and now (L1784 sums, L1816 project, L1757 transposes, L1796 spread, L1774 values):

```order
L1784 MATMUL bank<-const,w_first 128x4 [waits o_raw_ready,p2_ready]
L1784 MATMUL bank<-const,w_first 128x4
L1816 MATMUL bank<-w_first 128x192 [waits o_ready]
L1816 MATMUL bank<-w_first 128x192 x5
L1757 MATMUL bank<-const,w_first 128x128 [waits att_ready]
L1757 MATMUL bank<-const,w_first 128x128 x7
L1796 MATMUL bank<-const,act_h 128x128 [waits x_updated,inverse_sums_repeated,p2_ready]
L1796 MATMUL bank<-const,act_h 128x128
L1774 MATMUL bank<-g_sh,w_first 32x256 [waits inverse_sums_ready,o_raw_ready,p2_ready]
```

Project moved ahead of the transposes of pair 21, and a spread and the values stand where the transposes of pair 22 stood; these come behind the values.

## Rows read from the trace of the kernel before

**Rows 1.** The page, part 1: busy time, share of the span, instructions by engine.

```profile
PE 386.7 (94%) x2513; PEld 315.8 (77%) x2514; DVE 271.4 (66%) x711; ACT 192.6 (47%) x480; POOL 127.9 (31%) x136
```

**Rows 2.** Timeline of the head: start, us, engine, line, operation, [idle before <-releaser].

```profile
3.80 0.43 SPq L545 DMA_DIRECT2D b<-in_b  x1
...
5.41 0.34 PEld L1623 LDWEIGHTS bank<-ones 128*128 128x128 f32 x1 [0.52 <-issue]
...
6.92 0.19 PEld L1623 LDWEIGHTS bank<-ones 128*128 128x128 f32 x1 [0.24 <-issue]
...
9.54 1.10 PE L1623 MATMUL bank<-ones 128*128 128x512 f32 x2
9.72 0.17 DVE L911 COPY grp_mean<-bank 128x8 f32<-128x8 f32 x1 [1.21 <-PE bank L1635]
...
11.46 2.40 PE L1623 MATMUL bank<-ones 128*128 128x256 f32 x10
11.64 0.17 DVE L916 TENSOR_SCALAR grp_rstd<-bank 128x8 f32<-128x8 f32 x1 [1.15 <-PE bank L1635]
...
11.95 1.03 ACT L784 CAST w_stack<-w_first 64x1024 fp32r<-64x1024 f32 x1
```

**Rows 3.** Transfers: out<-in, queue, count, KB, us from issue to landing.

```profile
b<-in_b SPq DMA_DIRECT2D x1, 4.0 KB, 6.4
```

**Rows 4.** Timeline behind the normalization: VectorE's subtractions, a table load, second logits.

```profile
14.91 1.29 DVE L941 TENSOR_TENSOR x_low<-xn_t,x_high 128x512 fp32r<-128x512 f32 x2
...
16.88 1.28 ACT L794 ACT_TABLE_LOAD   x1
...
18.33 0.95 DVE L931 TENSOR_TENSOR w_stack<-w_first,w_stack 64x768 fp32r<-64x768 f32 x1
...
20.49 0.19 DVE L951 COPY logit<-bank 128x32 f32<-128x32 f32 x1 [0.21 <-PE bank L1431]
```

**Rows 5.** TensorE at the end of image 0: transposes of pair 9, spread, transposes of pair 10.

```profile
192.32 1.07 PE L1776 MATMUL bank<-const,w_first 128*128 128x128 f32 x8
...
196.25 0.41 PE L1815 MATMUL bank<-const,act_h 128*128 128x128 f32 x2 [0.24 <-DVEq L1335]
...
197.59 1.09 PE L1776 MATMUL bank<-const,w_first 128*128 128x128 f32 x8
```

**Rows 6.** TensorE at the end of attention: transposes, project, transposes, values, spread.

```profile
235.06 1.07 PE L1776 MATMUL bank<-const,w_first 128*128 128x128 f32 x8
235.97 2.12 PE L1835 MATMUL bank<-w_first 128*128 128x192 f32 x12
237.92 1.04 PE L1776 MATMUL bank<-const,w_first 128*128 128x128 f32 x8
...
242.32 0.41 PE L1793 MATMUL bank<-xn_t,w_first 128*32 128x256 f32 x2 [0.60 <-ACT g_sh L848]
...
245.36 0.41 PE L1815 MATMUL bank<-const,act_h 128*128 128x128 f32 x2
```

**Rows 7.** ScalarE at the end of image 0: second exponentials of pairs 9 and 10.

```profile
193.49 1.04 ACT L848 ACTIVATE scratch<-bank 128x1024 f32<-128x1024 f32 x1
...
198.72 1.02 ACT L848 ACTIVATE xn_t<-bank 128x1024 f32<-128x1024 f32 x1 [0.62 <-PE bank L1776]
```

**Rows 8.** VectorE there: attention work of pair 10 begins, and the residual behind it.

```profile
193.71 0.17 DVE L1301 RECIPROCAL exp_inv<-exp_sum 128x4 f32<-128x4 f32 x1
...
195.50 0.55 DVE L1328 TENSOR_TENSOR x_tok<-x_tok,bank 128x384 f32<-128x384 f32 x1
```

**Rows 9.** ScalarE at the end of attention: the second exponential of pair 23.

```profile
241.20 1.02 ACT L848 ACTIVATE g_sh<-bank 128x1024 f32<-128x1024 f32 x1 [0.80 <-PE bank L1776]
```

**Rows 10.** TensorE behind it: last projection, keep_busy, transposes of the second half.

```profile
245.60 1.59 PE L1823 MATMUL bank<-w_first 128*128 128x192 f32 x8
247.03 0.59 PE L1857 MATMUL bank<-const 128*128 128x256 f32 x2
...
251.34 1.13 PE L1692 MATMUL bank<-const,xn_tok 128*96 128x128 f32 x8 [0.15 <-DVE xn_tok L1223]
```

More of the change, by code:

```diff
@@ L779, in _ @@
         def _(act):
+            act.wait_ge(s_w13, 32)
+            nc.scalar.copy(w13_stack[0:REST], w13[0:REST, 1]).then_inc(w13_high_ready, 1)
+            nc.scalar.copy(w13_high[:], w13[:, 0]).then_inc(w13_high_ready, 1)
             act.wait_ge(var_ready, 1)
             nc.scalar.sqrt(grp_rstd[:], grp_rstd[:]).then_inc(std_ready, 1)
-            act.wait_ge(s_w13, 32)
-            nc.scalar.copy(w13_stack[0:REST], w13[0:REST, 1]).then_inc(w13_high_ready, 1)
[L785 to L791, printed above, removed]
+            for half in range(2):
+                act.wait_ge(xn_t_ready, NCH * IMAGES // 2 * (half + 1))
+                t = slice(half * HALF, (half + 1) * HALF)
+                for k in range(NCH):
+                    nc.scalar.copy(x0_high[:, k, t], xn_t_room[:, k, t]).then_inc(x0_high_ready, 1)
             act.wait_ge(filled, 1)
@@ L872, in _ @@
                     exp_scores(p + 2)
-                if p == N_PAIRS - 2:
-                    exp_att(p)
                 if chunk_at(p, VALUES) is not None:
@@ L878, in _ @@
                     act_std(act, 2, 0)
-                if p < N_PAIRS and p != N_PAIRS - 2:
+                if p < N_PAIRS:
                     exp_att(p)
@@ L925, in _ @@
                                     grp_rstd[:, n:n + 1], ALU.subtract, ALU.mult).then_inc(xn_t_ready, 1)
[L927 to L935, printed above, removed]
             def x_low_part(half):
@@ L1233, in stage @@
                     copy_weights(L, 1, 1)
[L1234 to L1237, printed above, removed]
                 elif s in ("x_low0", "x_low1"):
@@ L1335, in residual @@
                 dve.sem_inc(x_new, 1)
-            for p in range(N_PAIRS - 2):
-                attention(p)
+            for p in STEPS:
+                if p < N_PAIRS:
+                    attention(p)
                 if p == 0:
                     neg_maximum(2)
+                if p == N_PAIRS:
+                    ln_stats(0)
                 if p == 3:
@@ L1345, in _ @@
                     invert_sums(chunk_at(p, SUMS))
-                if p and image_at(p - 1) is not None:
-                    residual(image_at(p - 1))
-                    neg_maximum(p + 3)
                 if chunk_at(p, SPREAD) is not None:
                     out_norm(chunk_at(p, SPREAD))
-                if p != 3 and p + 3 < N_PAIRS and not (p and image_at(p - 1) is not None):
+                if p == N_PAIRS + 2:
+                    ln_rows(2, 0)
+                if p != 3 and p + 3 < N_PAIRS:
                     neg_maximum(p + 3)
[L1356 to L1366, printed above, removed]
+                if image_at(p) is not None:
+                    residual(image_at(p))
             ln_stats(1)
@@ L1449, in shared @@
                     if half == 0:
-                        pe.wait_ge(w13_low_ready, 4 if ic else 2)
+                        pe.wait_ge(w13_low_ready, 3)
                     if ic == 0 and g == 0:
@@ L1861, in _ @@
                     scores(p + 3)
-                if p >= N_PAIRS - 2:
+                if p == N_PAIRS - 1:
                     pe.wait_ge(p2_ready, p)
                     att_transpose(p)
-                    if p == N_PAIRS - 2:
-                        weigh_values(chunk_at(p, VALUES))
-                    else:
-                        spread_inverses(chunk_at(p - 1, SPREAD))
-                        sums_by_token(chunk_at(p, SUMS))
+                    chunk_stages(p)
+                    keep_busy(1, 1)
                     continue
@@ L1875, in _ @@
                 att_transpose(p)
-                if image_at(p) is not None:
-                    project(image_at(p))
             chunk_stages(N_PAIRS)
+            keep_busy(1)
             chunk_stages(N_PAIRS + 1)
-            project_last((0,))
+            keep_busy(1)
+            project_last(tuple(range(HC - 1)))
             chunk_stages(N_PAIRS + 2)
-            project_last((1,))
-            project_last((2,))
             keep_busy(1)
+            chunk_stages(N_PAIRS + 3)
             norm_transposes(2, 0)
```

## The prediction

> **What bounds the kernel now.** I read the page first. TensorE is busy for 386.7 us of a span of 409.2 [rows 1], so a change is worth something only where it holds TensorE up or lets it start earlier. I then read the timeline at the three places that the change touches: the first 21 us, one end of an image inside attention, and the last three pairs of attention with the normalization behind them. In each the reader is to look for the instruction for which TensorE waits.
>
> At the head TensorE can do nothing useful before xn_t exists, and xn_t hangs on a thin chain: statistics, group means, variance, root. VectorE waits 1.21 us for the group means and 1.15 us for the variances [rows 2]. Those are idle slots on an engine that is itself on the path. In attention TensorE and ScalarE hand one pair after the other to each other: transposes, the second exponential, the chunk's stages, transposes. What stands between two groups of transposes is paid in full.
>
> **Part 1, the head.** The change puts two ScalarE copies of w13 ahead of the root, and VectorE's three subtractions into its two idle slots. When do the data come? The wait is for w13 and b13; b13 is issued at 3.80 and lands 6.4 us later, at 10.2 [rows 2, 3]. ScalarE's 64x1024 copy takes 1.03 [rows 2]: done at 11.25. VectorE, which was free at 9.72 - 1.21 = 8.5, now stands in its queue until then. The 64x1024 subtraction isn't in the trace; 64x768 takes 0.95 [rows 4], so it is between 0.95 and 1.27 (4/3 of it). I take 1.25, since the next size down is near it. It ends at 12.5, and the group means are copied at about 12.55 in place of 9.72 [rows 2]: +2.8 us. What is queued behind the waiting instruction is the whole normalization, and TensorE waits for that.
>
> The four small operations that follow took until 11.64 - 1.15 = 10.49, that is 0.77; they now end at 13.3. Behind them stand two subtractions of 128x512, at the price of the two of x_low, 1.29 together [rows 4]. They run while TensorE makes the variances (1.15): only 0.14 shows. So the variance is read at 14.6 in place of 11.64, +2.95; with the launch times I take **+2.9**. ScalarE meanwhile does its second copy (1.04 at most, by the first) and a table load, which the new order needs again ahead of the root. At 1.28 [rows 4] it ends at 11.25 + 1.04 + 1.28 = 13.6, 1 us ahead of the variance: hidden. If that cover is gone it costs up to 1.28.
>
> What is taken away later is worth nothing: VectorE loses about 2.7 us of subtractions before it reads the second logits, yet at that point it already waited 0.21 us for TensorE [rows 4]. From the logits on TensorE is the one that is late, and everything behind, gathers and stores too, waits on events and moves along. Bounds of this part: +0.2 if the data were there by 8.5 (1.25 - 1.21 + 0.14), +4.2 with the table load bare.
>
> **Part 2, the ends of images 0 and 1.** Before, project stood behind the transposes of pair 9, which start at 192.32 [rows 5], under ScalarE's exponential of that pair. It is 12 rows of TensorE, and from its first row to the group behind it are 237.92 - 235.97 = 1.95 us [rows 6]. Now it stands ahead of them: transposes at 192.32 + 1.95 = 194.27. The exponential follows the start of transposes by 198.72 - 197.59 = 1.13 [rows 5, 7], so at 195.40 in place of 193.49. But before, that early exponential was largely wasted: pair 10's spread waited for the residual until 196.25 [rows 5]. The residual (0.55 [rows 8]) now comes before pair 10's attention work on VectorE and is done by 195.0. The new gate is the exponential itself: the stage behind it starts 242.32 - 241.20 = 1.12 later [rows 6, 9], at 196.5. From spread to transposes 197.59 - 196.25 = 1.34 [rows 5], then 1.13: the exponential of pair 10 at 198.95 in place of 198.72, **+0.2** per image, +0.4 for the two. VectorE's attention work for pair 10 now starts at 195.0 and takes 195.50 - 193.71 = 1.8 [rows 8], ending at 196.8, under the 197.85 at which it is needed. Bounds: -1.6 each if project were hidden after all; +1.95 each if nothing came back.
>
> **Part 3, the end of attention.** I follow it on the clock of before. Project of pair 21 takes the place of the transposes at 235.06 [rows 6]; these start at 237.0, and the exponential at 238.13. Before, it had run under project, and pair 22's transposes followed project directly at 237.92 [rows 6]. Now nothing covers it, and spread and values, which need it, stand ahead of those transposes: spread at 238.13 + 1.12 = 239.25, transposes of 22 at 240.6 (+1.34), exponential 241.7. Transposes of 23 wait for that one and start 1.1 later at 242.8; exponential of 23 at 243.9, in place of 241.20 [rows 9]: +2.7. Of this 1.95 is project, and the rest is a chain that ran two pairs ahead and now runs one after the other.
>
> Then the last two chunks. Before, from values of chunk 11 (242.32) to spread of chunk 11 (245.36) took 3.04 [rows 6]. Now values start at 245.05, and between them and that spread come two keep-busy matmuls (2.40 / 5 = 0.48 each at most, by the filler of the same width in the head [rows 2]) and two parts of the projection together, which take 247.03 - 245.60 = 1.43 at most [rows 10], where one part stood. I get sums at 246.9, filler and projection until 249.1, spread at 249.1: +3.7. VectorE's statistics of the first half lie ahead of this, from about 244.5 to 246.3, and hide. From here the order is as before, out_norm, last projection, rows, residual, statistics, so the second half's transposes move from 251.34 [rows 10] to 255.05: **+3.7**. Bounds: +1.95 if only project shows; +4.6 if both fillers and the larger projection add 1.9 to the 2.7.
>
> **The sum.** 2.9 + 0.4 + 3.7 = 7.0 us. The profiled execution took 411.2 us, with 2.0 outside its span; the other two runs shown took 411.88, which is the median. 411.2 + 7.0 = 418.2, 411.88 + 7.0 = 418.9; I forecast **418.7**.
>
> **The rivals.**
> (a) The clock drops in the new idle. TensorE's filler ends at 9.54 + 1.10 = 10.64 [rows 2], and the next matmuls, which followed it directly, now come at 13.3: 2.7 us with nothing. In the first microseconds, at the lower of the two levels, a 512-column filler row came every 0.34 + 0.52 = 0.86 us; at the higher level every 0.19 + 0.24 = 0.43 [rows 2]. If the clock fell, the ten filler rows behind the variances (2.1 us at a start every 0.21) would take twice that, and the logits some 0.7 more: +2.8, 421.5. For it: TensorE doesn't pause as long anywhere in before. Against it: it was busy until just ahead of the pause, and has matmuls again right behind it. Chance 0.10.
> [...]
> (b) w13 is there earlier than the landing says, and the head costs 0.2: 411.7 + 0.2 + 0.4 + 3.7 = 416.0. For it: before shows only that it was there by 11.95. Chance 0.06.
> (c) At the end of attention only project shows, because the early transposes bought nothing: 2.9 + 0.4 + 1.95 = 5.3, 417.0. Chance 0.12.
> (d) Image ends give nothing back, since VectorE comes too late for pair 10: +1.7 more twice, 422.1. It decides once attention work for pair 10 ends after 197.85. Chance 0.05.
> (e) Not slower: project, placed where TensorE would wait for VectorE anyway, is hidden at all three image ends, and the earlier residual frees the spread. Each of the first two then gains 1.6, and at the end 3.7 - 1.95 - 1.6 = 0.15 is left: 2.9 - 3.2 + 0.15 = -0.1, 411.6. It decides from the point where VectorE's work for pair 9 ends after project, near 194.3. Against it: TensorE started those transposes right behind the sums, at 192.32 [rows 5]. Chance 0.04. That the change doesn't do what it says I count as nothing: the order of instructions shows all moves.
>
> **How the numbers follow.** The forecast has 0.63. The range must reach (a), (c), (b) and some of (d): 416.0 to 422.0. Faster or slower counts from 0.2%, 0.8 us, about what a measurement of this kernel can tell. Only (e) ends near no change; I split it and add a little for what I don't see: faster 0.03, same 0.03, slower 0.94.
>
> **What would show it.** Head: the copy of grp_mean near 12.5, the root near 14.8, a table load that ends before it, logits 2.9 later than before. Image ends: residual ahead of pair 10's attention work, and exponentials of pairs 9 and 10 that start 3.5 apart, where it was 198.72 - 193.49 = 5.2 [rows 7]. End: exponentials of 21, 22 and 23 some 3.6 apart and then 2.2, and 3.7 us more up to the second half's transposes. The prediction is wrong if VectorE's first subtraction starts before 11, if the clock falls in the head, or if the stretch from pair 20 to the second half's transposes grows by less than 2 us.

• • • •

• EXERCISE REQUIREMENTS:
Matching lines for the string "PEld": work out how many the records contain and write only the number.

• YOUR SOLUTION:
3